The reflection rate at the contact surface by satisfying The inner surface of the concave lens effect generating medium which comes into contact with the holding plate is not coated with an anti-reflection film. The solid-state laser device according to claim 1 or 2.

4. The anti-reflection film is coated on the side surface of the holding plate that comes into contact with the atmosphere, against the laser oscillation light wave length. The solid-state laser device according to claim 1, 2, or 3.

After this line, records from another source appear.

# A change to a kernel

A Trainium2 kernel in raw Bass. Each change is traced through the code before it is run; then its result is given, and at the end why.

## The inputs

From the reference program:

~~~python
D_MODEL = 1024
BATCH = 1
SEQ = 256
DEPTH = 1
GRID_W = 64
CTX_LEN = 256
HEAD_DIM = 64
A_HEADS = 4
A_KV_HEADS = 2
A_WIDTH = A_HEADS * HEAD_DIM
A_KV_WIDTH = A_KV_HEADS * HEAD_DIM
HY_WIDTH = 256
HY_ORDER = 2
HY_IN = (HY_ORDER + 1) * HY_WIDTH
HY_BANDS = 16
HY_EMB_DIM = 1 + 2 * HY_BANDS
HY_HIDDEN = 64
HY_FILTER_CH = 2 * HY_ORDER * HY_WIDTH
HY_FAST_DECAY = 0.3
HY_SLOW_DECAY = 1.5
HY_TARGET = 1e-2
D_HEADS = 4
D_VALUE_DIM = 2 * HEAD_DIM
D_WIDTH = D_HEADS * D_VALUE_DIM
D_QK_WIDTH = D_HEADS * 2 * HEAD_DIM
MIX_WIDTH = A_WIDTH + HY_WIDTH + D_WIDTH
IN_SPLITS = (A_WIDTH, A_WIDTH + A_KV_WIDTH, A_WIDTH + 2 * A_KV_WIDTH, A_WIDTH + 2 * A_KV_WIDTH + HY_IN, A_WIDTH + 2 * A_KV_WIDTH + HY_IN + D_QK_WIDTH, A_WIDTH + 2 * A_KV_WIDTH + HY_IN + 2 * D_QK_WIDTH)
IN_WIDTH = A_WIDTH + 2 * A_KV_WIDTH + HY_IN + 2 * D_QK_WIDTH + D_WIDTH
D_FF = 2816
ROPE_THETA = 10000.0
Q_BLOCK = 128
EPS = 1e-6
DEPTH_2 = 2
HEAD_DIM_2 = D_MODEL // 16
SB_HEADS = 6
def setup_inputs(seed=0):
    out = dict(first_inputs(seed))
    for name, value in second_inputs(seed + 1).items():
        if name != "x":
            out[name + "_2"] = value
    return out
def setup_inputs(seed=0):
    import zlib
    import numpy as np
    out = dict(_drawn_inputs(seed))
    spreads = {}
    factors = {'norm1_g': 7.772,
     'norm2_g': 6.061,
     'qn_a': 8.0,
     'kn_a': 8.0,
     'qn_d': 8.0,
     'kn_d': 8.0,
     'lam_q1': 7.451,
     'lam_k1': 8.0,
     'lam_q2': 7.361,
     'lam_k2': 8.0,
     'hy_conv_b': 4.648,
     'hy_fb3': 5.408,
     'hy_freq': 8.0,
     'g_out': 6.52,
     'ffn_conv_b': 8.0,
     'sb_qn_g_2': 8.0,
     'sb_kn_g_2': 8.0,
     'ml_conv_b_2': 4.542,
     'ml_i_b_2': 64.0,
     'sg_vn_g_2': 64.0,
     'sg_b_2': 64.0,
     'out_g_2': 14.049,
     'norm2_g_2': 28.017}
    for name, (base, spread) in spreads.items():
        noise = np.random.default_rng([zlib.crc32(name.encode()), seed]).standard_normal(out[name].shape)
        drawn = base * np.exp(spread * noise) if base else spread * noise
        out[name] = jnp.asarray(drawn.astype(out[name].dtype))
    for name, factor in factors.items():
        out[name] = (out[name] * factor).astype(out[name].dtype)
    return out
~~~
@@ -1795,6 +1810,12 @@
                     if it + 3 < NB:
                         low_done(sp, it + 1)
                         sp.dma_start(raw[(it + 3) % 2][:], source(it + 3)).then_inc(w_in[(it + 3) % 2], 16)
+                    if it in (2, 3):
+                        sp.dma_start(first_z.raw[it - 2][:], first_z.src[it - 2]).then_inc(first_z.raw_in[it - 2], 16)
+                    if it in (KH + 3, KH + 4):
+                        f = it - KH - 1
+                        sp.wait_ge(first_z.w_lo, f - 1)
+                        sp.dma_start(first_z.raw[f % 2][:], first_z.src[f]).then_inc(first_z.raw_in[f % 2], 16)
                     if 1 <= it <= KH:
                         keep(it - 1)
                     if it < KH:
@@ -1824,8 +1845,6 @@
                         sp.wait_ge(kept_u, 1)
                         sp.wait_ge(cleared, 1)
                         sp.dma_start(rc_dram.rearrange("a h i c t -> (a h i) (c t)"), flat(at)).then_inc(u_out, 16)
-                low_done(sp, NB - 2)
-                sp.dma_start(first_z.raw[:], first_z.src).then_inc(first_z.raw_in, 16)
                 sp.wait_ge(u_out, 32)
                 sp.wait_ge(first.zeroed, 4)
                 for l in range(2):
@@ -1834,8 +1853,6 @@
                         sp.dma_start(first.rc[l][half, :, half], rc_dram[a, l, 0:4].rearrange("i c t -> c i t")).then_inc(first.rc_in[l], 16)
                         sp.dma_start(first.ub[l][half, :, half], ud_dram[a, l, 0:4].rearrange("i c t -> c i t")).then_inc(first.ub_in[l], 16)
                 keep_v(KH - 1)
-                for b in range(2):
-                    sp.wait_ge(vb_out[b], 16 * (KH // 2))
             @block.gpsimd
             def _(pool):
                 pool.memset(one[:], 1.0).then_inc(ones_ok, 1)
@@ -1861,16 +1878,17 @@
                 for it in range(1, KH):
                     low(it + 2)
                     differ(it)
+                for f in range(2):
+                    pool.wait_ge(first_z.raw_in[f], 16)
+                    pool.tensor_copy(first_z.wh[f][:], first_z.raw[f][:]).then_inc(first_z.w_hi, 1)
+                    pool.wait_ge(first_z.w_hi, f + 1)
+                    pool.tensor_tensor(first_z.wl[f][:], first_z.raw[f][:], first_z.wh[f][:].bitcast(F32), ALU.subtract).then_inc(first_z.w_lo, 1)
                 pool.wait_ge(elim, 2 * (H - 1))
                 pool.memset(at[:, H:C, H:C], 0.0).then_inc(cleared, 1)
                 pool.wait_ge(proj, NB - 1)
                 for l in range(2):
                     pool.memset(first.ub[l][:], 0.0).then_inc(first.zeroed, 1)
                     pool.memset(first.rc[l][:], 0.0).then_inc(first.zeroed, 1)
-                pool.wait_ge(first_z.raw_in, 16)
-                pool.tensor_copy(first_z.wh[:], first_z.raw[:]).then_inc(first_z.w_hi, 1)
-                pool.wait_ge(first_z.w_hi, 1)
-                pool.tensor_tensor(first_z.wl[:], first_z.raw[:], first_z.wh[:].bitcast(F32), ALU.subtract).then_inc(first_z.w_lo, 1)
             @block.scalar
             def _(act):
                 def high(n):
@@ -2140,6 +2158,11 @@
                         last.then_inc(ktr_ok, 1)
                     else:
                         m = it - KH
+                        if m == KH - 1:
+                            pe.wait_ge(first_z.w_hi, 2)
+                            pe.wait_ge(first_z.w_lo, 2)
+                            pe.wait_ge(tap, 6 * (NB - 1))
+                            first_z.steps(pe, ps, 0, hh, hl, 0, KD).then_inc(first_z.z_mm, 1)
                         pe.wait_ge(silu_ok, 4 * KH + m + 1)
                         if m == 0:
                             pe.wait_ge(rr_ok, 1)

5. As the concave lens effect generating medium, the refractive index η of the same material is in the range of 1.40 to 1.50 at the laser oscillation light wavelength. , refraction index change rate dn / dt against a change in temperature is have you in the near with room ^{temperature, -. 1 0 X 10- 4} ~ - 5. Ri Oh in the range of 0 X 10_ ⁴ / k,且And a liquid, a semi-solid solution, or a solid optical material having an absorptance of 1.0% / mra or less at the laser oscillation wavelength, or a combination thereof. The solid laser according to any one of claims 1, 2, 3 or 4 which claims that it is an optical material consisting of a mixture of apparatus.

6. A solid crystal comprising a single solid crystal such as Nd: YAG, Yb: YAG, Nd: YV0 or a combination thereof as a laser active medium of the solid laser apparatus; Claims characterized in that the solid body is a ceramic crystal or a ceramic crystal according to claim 1, 2, 3, 4, or 5. Laser device.